The Data–Reducto node utilizes Reducto AI to perform high-quality OCR and parsing on documents, extracting clean text and well-structured tables.

Input
- Data: Accepts a wide range of file or content types, including binary files, mixed media, or serialized formats
Outputs
- Text: Outputs extracted text as markdown‑formatted content, preserving headings, lists, and paragraphs where available
- Table: Outputs structured tables extracted from the document (markdown table format)
How to Use
- Connect a data source to the Data input (example files from the File System, emails, documents)
- Provide your Reducto API Key in the node configuration
- Choose a configuration mode:
- Simple Mode – Quickly enable parsing options for handwritten text, multilingual documents, or AI-driven summarization
- Advanced Mode – Unlock full control over Reducto API parameters by supplying Python dictionaries in the provided fields. This allows fine-tuned parsing behavior beyond the simple options.
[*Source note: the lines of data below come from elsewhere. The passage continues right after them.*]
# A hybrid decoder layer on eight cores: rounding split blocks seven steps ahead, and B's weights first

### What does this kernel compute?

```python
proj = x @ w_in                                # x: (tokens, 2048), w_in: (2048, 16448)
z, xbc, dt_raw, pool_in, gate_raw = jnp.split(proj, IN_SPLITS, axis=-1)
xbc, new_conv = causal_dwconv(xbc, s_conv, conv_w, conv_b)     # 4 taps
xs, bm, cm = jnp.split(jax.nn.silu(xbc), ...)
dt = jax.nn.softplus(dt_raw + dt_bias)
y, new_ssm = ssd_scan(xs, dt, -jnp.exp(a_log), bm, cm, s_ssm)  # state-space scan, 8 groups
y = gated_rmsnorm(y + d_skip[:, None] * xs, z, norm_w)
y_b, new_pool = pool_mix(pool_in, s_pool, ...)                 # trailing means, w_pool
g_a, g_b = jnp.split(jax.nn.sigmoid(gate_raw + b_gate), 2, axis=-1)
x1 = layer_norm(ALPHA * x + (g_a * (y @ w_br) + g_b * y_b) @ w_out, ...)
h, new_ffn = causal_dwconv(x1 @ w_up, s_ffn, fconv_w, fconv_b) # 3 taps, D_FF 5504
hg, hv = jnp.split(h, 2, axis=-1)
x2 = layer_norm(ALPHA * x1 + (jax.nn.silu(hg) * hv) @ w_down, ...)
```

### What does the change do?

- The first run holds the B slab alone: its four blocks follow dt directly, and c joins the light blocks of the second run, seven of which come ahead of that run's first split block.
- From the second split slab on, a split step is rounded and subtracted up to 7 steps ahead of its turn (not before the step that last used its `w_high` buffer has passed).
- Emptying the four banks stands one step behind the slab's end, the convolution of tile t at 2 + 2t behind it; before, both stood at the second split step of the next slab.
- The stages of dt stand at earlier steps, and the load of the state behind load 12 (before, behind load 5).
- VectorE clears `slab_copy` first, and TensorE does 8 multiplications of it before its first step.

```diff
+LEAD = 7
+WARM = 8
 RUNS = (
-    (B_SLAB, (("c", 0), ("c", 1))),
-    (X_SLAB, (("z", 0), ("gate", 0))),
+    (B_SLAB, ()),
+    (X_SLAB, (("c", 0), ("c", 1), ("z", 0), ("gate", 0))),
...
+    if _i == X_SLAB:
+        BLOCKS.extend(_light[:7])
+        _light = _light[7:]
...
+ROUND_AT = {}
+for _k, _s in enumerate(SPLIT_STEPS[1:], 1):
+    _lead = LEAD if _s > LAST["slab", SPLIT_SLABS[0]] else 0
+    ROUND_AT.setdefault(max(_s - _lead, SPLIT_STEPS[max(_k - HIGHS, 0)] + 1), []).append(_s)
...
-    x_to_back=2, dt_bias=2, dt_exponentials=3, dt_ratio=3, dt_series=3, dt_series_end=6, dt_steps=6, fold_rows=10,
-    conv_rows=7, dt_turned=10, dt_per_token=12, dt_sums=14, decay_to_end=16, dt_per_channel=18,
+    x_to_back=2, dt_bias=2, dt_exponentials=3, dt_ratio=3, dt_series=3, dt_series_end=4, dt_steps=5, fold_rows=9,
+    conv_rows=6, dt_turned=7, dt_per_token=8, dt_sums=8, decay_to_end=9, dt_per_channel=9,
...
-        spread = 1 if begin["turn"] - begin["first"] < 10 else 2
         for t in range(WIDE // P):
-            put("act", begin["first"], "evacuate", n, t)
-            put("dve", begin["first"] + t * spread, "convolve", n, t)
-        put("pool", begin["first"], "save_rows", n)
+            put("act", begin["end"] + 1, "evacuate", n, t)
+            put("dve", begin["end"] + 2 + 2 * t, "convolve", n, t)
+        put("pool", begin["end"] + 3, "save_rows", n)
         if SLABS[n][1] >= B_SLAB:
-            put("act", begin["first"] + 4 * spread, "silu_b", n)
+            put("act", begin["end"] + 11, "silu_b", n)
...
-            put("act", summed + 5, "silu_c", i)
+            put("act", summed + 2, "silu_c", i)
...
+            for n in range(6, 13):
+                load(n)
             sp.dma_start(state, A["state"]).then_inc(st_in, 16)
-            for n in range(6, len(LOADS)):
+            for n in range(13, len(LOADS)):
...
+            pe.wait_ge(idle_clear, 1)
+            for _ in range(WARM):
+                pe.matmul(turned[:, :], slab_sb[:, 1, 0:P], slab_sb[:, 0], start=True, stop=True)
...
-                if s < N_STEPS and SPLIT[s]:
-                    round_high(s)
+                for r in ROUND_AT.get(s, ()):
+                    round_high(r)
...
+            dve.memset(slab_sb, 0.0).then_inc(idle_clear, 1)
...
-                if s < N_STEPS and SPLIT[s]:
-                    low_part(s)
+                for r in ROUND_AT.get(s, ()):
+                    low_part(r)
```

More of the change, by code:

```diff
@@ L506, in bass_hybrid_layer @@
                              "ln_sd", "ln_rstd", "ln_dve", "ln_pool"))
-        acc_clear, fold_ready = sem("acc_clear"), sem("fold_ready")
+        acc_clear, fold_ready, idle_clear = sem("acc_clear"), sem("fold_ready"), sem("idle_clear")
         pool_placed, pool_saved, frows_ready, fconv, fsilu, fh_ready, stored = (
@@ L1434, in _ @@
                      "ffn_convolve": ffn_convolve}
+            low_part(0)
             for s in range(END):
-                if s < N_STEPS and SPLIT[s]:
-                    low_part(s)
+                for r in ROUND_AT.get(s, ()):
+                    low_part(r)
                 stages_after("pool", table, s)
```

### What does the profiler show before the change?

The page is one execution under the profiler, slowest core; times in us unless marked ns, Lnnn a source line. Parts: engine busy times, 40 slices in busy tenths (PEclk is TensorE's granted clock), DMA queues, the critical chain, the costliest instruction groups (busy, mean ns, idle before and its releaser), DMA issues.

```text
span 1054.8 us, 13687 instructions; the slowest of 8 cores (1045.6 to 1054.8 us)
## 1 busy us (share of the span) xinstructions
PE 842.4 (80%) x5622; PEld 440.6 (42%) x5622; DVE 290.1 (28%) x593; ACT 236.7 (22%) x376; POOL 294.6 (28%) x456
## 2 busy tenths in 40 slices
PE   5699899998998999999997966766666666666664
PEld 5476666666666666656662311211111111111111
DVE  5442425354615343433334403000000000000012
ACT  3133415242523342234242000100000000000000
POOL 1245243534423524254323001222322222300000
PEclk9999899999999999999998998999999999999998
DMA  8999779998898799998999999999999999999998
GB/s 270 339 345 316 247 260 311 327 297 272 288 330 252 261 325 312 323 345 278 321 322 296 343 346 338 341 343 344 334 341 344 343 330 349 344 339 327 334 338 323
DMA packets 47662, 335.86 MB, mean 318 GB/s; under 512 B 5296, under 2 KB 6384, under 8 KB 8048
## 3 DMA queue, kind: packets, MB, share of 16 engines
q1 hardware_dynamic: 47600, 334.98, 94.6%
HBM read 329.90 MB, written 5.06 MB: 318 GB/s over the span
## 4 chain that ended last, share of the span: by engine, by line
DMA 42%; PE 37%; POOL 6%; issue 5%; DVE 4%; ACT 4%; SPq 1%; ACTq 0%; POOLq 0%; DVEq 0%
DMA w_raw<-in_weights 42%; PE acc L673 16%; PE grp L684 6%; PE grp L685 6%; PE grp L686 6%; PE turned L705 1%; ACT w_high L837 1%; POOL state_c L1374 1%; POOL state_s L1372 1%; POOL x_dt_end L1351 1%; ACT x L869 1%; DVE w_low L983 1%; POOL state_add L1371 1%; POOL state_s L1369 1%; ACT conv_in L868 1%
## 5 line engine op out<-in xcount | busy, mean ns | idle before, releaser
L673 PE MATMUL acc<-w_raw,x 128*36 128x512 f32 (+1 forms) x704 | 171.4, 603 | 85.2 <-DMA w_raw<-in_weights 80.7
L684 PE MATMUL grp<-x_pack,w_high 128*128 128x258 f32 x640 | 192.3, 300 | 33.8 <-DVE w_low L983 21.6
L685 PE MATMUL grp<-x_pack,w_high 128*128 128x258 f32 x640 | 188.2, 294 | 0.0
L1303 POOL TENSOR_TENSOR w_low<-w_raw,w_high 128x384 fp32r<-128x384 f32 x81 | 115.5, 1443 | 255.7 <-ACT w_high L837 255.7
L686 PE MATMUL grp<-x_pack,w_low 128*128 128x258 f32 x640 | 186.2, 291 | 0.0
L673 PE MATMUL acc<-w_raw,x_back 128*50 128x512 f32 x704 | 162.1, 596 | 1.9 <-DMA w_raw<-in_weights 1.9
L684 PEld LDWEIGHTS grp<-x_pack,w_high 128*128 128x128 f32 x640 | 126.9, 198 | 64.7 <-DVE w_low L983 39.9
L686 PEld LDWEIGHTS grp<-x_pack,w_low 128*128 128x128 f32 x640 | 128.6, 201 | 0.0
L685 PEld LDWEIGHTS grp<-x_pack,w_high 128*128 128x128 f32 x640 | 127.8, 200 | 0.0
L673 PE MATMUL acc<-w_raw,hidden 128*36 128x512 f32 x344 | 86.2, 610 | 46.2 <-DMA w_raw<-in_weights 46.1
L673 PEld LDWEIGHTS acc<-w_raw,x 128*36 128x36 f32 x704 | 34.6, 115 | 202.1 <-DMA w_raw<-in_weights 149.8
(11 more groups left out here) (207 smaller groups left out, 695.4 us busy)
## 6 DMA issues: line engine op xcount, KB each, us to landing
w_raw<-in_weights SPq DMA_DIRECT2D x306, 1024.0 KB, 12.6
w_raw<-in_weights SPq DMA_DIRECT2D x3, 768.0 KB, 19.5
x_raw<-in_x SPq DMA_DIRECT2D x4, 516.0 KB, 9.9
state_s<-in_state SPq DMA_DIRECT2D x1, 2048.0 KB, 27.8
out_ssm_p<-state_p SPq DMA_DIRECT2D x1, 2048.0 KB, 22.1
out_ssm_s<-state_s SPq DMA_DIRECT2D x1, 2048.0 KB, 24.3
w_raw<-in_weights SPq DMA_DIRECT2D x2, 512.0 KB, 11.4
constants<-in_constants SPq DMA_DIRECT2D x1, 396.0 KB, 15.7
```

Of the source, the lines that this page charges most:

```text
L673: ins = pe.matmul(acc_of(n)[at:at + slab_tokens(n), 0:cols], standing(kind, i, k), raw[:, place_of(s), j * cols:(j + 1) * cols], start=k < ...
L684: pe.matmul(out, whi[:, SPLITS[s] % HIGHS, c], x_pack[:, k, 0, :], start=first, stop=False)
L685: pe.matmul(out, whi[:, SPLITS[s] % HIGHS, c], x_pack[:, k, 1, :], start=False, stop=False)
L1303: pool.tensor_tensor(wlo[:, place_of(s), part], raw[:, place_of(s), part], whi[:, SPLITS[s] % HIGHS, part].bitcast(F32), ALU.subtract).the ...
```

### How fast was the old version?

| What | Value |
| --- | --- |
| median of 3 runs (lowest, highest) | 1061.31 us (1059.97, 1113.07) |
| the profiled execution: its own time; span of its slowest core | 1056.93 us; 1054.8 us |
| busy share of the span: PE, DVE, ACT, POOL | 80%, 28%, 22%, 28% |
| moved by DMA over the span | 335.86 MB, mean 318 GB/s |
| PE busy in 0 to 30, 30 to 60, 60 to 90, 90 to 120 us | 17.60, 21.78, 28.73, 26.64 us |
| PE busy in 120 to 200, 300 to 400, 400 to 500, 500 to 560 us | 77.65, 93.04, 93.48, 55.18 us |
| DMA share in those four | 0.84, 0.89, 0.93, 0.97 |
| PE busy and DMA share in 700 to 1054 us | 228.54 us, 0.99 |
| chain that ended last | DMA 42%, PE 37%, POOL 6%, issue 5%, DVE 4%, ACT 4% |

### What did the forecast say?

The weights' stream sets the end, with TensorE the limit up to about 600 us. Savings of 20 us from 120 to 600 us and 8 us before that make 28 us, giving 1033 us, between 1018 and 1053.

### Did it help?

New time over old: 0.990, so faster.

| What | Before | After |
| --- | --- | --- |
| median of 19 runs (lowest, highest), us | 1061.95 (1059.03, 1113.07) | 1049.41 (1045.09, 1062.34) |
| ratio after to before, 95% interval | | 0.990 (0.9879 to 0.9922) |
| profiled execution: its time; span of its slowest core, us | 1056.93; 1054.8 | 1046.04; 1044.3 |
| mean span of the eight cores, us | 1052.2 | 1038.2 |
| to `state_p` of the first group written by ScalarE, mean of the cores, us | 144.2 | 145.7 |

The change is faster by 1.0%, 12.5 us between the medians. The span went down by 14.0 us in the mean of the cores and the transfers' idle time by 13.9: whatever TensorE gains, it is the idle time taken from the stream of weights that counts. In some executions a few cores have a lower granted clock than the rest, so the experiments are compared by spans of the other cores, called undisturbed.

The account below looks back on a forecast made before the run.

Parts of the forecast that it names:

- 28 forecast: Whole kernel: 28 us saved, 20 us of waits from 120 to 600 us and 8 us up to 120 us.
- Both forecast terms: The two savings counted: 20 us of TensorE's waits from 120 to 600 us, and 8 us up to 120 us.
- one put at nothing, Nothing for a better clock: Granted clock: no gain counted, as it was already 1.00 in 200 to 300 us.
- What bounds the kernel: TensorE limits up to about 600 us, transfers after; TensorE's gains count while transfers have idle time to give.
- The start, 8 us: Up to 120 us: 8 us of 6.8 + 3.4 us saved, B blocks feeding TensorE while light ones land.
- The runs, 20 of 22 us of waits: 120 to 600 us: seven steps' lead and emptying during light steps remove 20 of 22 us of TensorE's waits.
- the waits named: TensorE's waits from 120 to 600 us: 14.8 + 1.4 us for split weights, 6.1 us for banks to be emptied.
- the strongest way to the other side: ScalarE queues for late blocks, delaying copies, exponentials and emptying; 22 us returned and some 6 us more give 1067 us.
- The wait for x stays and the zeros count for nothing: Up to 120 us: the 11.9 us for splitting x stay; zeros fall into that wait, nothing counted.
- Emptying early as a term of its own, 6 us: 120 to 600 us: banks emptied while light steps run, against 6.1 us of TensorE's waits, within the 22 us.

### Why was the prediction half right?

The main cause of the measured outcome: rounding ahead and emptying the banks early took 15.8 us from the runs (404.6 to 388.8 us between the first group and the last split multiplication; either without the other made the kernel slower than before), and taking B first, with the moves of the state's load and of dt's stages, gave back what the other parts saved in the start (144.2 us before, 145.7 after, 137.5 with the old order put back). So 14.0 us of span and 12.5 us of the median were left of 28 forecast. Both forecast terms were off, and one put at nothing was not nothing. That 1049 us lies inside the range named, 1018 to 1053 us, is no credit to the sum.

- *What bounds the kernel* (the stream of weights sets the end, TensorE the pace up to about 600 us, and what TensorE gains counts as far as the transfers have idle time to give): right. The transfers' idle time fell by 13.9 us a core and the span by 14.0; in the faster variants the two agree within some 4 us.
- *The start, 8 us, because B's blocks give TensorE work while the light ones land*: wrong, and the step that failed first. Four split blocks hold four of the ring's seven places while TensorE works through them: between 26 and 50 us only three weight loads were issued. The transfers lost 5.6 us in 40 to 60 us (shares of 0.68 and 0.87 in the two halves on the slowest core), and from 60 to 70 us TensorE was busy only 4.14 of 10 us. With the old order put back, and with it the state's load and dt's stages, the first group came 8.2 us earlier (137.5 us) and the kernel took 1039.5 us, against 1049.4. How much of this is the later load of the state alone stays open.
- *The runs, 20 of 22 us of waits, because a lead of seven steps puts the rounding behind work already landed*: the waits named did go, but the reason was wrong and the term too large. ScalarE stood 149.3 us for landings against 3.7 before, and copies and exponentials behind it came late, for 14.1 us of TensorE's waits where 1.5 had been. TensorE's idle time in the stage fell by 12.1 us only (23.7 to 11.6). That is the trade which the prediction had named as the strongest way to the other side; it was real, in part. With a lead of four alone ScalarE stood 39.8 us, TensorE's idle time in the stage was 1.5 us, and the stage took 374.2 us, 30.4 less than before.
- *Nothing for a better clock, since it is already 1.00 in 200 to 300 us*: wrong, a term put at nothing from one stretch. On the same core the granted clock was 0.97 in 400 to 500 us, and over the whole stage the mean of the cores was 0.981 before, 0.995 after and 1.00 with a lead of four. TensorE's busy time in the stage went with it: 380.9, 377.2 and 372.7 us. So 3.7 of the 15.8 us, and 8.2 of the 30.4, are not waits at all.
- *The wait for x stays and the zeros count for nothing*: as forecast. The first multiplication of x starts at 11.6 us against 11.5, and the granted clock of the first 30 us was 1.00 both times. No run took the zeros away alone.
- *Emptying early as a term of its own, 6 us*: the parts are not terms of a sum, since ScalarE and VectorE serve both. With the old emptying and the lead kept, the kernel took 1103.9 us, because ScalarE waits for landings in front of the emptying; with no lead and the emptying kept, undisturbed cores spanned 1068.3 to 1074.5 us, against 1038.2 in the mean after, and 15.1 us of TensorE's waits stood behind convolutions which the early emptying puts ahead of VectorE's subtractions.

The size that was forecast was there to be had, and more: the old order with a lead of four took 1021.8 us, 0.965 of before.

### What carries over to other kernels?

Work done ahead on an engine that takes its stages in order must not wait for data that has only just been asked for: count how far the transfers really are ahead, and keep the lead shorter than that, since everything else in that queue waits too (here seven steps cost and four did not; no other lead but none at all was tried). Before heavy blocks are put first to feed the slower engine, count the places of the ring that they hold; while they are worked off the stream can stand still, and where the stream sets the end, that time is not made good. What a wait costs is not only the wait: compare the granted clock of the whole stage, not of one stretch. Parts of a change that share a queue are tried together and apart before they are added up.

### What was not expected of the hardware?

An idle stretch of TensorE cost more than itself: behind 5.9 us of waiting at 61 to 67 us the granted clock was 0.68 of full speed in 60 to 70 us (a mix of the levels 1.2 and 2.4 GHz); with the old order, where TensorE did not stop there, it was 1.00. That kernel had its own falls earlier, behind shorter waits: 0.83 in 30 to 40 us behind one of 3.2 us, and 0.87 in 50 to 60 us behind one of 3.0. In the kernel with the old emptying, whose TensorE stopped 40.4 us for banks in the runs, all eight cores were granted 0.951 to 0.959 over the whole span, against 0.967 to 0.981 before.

- Use the appropriate output ports (Text and/or Tables) to route the parsed results downstream
Configuration
- API Key (required): Your Reducto API key
- Simple Mode Options:
- Contains Handwritten Text – Enables Agentic OCR mode for better handwriting recognition and small text/table cell corrections.
- Contains Non-English Text – Enables Multilingual OCR system which can parse non-Germanic languages and unicode symbols.
- Enable AI Summarization – Generate a text summary of both tables and figures within your document using AI.
- Advanced Mode:
- Provides full access to all Reducto API parameters
- Enter Python dictionaries into the fields for Options, Advanced Options, and Experimental Options as documented in the Reducto Parsing Configurations Documentation. This page also contains examples of how to format the options fields.
- When Advanced Mode is enabled, any configured settings in the Simple Mode will be ignored
Notes
- Markdown outputs: Text and Table outputs are emitted as markdown; tables appear in standard markdown table format
- Multiple outputs: A single document can produce both Text and multiple Table outputs
Frequently Asked Questions
- What files can I use?
PDFs, images, scanned documents, emails, and other file formats. - How good is the text recognition?
“Agentic” mode offers the best accuracy at a higher cost. “Standard” mode is more economical.
Common Use Cases
- Document Processing: Extract text and data from invoices, receipts, and purchase orders for financial systems integration. Enables automated data entry and reduces manual processing time.
- Research Analysis: Parse scientific papers and research documents to extract key findings and data tables for systematic reviews. Streamlines literature review and meta-analysis processes.
- Contract Analysis: Extract important clauses, dates, and parties from legal documents for compliance verification. Highlights critical terms and conditions automatically.
- Healthcare Documentation: Extract medical information from patient records, laboratory reports, and clinical documents to populate electronic health records. Improves patient care through better data accessibility.